O Projeto de Lei Antifacção, assinado pelo presidente Lula e que chegou ao Congresso Nacional, nesta sexta (31), em regime de urgência, traz novidades no combate ao crime organizado. A mensagem do Executivo foi publicada em edição extra, nesta noite, no Diário Oficial da União.
O presidente Luiz Inácio Lula da Silva defendeu que a proposta é uma prioridade do governo ao trazer mais força ao Estado para reprimir as organizações criminosas que exercem controle de territórios e atividades econômicas. Ao assinar o projeto, Lula argumentou que é necessário endurecer no combate às facções criminosas. “Nós vamos mostrar como é que se enfrentam essas facções, que vivem de explorar o povo mais humilde desse país”, disse.

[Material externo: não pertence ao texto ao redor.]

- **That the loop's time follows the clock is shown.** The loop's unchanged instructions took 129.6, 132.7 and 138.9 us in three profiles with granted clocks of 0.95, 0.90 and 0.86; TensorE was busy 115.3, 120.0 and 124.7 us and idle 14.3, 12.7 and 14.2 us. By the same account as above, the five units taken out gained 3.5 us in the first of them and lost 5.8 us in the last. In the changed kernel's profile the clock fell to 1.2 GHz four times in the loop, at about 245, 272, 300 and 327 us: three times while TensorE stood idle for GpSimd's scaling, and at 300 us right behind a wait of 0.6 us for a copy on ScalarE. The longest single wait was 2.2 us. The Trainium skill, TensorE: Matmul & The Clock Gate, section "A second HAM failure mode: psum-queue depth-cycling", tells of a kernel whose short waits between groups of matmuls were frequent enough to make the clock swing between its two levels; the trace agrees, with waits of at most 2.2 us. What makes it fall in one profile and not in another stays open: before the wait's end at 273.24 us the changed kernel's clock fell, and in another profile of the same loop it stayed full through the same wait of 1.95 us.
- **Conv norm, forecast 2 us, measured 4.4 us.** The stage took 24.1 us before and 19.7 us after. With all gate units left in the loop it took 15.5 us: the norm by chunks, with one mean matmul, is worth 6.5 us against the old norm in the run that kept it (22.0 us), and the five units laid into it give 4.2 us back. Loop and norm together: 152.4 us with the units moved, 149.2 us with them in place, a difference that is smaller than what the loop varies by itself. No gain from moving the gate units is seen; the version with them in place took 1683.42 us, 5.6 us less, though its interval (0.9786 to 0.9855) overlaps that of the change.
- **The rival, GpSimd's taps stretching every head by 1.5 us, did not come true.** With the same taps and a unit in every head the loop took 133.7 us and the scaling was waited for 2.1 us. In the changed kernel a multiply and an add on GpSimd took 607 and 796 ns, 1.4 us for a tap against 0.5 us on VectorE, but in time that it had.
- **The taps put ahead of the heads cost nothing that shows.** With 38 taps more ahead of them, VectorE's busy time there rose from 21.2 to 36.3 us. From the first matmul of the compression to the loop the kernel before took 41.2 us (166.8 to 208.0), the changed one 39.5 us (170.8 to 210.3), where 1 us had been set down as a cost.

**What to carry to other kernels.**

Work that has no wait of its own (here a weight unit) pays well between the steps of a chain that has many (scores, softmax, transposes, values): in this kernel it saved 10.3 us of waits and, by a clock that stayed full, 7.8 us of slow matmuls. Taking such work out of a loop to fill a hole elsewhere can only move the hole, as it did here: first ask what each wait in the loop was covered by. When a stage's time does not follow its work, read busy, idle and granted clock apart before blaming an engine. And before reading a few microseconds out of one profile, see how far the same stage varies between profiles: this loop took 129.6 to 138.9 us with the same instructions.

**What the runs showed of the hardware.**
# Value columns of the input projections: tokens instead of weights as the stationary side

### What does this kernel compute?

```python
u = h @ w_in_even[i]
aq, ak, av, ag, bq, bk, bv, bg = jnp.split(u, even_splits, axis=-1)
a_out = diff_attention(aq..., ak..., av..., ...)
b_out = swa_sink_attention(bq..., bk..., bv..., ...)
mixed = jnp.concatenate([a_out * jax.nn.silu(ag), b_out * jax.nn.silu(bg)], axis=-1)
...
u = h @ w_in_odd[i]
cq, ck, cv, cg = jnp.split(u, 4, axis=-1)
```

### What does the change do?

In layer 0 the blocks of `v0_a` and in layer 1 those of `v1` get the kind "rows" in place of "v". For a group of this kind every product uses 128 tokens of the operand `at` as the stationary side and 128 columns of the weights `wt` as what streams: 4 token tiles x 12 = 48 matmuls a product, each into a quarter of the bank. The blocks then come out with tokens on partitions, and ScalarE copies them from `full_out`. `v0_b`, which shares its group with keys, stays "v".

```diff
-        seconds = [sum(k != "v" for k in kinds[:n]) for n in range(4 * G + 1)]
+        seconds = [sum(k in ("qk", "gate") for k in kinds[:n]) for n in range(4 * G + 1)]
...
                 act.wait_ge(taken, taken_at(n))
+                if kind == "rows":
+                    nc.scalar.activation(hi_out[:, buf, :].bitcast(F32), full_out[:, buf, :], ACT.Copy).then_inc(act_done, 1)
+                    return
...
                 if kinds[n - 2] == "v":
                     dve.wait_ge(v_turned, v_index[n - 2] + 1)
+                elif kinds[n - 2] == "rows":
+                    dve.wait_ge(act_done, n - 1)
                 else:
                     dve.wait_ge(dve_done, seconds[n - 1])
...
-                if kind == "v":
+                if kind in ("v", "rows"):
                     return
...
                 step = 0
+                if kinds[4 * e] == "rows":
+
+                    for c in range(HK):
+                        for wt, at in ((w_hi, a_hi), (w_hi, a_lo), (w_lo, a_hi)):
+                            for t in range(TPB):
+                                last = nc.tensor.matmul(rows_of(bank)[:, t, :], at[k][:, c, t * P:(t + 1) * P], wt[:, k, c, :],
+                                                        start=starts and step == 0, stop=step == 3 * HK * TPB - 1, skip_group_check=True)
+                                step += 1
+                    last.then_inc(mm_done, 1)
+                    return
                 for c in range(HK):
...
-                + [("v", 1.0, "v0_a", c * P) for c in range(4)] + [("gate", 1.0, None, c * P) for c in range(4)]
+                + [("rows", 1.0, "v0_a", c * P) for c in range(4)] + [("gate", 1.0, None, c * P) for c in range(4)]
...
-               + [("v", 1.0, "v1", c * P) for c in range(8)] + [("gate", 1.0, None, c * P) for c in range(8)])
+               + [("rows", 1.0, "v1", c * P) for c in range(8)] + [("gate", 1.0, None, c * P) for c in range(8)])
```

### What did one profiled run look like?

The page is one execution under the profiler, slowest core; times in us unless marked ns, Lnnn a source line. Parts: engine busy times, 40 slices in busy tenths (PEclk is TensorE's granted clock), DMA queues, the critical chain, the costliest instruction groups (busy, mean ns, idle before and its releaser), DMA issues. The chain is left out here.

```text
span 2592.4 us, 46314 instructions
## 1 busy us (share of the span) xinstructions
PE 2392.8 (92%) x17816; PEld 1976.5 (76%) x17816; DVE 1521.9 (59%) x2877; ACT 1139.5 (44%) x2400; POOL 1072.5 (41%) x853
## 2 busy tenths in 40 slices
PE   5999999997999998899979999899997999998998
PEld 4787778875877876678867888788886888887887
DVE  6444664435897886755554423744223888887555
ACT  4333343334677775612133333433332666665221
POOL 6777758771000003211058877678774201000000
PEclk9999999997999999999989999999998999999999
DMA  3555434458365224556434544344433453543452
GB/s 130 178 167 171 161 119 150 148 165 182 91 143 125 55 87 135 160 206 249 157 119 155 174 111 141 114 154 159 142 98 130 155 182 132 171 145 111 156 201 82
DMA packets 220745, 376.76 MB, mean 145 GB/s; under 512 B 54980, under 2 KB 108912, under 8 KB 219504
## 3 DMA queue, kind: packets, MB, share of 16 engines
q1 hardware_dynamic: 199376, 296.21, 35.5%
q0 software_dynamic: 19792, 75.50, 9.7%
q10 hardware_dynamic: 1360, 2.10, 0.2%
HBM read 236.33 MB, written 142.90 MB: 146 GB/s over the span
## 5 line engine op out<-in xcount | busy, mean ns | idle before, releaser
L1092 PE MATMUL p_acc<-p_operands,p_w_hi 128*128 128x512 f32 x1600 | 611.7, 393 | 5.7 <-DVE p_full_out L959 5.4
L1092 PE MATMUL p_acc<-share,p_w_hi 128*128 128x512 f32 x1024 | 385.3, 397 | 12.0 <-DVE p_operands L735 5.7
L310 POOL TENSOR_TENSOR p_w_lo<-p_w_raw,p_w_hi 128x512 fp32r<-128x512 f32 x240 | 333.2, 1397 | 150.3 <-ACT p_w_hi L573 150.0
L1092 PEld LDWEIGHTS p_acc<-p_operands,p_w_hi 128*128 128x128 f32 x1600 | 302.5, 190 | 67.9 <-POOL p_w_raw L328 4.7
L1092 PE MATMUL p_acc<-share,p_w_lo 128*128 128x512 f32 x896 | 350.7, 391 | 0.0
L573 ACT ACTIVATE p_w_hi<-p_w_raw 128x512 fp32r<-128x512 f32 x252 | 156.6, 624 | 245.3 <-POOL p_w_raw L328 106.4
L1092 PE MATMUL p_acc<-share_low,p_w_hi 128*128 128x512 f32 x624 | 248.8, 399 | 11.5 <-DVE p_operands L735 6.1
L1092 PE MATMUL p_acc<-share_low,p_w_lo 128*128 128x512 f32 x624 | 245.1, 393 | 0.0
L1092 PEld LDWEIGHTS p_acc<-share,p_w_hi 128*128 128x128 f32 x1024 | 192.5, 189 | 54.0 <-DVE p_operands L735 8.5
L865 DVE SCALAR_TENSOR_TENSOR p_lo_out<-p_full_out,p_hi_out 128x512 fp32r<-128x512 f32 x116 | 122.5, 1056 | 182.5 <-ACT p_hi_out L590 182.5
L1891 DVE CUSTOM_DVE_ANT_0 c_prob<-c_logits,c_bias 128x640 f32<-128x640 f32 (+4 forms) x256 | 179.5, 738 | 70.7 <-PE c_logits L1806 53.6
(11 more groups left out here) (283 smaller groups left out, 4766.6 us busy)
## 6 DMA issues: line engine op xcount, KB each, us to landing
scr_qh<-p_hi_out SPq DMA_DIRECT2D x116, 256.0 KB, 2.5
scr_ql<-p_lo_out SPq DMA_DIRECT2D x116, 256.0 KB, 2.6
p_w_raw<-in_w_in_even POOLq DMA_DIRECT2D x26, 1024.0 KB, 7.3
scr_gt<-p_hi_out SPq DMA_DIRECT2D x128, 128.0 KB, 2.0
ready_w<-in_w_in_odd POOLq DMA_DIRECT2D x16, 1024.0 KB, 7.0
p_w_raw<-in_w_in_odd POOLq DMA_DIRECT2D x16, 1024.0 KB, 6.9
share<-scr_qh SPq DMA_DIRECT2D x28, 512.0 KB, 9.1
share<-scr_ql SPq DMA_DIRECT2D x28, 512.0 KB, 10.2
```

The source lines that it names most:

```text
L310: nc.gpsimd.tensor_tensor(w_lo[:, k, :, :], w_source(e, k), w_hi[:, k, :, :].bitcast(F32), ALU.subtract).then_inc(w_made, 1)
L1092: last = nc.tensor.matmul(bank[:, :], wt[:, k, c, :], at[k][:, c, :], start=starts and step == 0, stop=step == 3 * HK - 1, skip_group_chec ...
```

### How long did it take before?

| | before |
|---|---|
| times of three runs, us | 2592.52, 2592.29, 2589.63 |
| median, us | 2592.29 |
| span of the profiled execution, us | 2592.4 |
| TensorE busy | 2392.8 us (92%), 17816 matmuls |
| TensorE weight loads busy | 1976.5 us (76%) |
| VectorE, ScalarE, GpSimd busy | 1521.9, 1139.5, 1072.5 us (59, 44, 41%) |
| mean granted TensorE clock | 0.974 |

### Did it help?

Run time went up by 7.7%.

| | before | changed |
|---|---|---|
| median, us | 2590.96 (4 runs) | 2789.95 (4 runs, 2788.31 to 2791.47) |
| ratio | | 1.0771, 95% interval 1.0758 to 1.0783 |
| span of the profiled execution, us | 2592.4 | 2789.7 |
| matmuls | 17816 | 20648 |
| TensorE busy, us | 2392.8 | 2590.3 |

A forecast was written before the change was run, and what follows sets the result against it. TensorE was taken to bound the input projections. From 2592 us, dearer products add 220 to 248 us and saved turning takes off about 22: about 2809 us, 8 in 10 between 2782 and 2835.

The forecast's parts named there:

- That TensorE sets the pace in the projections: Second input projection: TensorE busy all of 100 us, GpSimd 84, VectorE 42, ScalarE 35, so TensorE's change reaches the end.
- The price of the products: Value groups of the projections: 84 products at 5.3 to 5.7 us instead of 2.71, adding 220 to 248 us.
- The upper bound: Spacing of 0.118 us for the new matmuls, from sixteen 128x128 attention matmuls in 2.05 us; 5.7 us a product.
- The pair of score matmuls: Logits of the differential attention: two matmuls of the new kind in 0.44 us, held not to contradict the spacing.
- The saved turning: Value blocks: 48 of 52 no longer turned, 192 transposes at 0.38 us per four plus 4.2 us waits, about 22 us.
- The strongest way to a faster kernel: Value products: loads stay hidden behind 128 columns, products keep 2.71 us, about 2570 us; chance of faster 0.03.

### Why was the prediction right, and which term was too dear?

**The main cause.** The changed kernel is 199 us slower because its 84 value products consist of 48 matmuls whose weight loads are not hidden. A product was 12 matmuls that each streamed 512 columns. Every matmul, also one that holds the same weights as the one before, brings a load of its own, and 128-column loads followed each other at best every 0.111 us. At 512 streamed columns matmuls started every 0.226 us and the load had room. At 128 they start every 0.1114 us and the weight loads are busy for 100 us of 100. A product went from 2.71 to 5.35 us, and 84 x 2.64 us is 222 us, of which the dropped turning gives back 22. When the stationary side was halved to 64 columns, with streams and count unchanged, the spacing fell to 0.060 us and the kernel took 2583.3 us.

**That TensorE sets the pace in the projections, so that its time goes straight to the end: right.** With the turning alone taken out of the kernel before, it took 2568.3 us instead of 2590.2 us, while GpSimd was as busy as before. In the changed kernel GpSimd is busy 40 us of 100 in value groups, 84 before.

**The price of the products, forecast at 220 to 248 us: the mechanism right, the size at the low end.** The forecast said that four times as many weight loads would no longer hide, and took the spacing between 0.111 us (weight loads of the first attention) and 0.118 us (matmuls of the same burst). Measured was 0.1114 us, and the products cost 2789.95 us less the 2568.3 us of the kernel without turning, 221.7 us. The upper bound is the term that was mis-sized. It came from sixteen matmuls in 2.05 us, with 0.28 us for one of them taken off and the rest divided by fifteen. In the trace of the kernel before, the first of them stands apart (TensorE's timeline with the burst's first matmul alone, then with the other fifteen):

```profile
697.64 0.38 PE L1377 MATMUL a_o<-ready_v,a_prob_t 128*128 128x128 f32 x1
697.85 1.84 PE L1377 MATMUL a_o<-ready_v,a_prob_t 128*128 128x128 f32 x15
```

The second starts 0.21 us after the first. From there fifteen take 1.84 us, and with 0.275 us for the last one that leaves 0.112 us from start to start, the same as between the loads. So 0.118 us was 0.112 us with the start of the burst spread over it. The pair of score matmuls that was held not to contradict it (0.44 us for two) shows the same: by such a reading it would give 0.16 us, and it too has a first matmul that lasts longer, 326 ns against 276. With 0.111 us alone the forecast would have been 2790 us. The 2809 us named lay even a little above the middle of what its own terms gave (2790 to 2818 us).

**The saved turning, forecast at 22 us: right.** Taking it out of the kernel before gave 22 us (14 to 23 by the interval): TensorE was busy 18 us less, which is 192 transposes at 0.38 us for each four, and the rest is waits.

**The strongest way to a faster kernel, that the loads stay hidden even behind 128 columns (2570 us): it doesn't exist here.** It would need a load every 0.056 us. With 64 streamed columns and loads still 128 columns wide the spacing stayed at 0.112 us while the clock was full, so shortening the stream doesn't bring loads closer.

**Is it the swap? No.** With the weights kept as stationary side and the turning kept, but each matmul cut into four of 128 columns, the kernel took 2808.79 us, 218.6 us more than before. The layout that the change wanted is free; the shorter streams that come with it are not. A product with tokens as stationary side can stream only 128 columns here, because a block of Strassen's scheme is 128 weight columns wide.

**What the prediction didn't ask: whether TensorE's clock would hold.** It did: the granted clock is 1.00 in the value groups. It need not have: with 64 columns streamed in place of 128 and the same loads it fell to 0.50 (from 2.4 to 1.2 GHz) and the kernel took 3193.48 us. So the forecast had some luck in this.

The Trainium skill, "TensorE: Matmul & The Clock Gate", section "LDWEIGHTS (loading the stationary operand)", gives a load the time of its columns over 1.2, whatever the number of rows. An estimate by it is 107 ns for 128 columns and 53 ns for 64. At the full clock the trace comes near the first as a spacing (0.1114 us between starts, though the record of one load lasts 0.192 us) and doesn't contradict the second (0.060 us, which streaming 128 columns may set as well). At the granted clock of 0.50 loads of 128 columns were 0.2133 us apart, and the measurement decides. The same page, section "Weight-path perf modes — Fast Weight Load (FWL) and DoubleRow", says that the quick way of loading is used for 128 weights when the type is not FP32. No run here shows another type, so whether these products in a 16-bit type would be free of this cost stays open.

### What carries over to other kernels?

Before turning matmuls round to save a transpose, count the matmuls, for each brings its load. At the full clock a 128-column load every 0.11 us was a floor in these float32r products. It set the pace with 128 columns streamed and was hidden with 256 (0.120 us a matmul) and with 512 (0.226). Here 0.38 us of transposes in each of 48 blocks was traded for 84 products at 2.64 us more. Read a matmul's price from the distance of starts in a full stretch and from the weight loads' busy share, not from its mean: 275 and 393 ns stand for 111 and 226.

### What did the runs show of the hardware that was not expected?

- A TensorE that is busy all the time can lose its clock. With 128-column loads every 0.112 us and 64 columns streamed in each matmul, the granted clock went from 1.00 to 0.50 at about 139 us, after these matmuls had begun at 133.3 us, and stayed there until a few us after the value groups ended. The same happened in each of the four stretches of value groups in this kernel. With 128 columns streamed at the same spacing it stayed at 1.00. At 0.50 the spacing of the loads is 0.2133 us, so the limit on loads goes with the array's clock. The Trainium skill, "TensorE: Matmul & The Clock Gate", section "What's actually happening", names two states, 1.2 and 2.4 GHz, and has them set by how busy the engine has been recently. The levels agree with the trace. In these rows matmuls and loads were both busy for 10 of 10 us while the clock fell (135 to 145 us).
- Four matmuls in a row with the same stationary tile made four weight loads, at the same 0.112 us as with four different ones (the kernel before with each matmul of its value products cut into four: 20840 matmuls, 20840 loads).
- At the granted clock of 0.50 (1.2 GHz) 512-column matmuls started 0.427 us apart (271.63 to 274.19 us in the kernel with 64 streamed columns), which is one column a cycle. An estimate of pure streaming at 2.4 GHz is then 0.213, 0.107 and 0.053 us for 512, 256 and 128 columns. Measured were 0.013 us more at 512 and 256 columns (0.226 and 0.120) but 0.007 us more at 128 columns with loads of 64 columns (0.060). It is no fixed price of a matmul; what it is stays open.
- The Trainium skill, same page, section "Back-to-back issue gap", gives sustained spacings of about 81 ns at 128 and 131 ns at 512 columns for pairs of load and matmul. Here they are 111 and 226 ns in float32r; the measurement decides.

O ministro da Justiça e Segurança Pública, Ricardo Lewandowski, acrescentou que o projeto vai ao encontro da sociedade brasileira e do Parlamento. O projeto prevê que os crimes das facções criminosas passariam a ser hediondos.
Principais pontos do projeto
O projeto traz um aumento significativo nas penas para crimes associados a facções: homicídios cometidos por ordem ou em benefício de facções criminosas poderão levar a penas de 12 a 30 anos. Além disso, as penas para ações que visem controle de territórios ou atividades econômicas, mediante violência, coação ou ameaça, aumentariam para 8 a 15 anos de prisão. Também estão previstas penalidades mais severas em casos de conexão com outras organizações e domínios territoriais.
Fortalecimento das investigações
Entre as propostas, destaca-se o uso de técnicas de investigação, como a infiltração de policiais em facções. Juízes poderão determinar que provedores de internet e telefonia viabilizem acesso a dados de geolocalização em situações de ameaça à vida. O projeto ainda autoriza a criação do Banco Nacional de Facções Criminosas e prevê o afastamento de agentes públicos envolvidos com facções.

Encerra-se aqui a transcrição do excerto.